One more annotation which can be informative is a GenomeAxisTrack()
, which gives us the actual positions within the genomic region being displayed.
ax <- GenomeAxisTrack()
plotTracks(list(ideo, ax, cpg))
As we can see, the tracks are plotted in order, so let’s formally create a list which we can add tracks to as we go.
trackList <- list(
ideogram = ideo,
axis = ax,
CpG_Islands = cpg
)
plotTracks(trackList)
The data we’re actually really interested in plotting today is contained in an object called geneModels
. This is (inexplicably) provided as a data.frame
, but these are clearly derived from a GRanges
object. Let’s convert it straight away.
data("geneModels")
gm <- geneModels %>%
makeGRangesFromDataFrame(keep.extra.columns = TRUE)
genome(gm) <- gen
Now we can set this up as an additional track
trackList$genes <- GeneRegionTrack(
range = gm,
chromosome = chr,
name ="Gene Model"
)
plotTracks(trackList)
We’re also able to show sequence data, but this is only useful when zoomed right in.

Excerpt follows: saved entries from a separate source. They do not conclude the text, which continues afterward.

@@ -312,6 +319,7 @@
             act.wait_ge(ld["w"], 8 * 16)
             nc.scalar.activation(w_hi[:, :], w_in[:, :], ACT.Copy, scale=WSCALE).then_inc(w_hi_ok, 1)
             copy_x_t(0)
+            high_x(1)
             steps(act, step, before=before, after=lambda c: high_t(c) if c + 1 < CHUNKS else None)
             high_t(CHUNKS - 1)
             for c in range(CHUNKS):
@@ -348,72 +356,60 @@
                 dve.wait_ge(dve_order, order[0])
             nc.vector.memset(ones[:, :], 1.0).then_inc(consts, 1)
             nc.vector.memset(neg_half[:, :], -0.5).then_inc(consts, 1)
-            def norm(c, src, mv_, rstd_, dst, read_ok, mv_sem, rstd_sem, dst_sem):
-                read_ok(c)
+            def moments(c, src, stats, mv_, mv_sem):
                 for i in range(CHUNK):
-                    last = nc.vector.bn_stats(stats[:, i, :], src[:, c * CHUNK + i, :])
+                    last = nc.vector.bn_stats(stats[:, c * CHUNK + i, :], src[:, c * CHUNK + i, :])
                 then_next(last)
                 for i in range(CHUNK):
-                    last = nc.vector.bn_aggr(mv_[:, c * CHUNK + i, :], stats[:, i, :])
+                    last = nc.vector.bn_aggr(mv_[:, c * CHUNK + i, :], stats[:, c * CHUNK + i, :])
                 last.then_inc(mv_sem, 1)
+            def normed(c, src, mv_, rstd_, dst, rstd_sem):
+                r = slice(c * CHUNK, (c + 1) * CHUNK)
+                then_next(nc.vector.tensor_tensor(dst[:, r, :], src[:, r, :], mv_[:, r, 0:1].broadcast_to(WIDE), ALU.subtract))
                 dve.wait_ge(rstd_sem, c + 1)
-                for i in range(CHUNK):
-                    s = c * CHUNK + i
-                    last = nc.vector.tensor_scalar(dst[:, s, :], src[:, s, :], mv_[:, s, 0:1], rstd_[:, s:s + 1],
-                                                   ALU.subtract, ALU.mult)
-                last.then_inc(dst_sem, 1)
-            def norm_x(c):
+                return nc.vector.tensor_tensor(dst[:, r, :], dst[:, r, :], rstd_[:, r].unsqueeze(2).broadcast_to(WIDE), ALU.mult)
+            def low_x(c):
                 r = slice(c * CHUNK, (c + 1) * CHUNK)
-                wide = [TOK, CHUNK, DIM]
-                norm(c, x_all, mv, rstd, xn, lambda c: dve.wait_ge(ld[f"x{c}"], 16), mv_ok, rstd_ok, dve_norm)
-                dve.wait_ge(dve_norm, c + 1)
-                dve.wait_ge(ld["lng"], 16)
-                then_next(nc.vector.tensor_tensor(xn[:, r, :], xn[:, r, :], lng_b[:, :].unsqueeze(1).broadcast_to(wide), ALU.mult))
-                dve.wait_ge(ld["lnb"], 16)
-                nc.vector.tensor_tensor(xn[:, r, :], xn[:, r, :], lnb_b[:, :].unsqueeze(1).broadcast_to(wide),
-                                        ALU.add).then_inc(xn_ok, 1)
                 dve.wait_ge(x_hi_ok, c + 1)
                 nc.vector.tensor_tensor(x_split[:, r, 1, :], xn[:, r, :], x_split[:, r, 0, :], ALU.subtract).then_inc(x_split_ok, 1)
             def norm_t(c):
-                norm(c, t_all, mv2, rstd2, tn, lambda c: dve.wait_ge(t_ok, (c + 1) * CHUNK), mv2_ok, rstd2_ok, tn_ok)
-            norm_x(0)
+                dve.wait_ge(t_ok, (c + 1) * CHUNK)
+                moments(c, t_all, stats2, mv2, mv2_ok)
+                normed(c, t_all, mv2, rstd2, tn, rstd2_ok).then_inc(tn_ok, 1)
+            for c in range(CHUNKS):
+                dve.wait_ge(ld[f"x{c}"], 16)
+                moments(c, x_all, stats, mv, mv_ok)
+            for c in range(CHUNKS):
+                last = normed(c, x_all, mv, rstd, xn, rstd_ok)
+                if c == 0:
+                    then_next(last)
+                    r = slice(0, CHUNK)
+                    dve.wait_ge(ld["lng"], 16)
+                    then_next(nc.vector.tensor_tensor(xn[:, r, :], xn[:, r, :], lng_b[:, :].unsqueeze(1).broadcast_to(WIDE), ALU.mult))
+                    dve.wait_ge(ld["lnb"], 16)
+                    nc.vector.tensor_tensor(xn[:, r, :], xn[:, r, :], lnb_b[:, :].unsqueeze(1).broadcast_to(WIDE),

seqtrack <- SequenceTrack(Hsapiens, chromosome = chr)
plotTracks(
c(trackList, seqtrack),
from=26591822, to=26591852,
cex=0.8
)
gm
So far, we’ve just used the default plotting parameters, but there are many modifications we can make. An obvious one might be to show the gene names. We know these are in the mcols
slot in the GRanges
objects, in the column symbol
, so let’s add these
trackList$genes <- GeneRegionTrack(
range = gm,
chromosome = chr,
name = "Gene Model",
transcriptAnnotation = "symbol",
background.title = "blue"
)
trackList$CpG_Islands <- AnnotationTrack(
range = cpgIslands,
name="CpG",
background.title = "blue"
)
plotTracks(trackList)
This is really as much as we’ll have time for, but other tracks incorporating numeric variables, such as read counts can be added as well.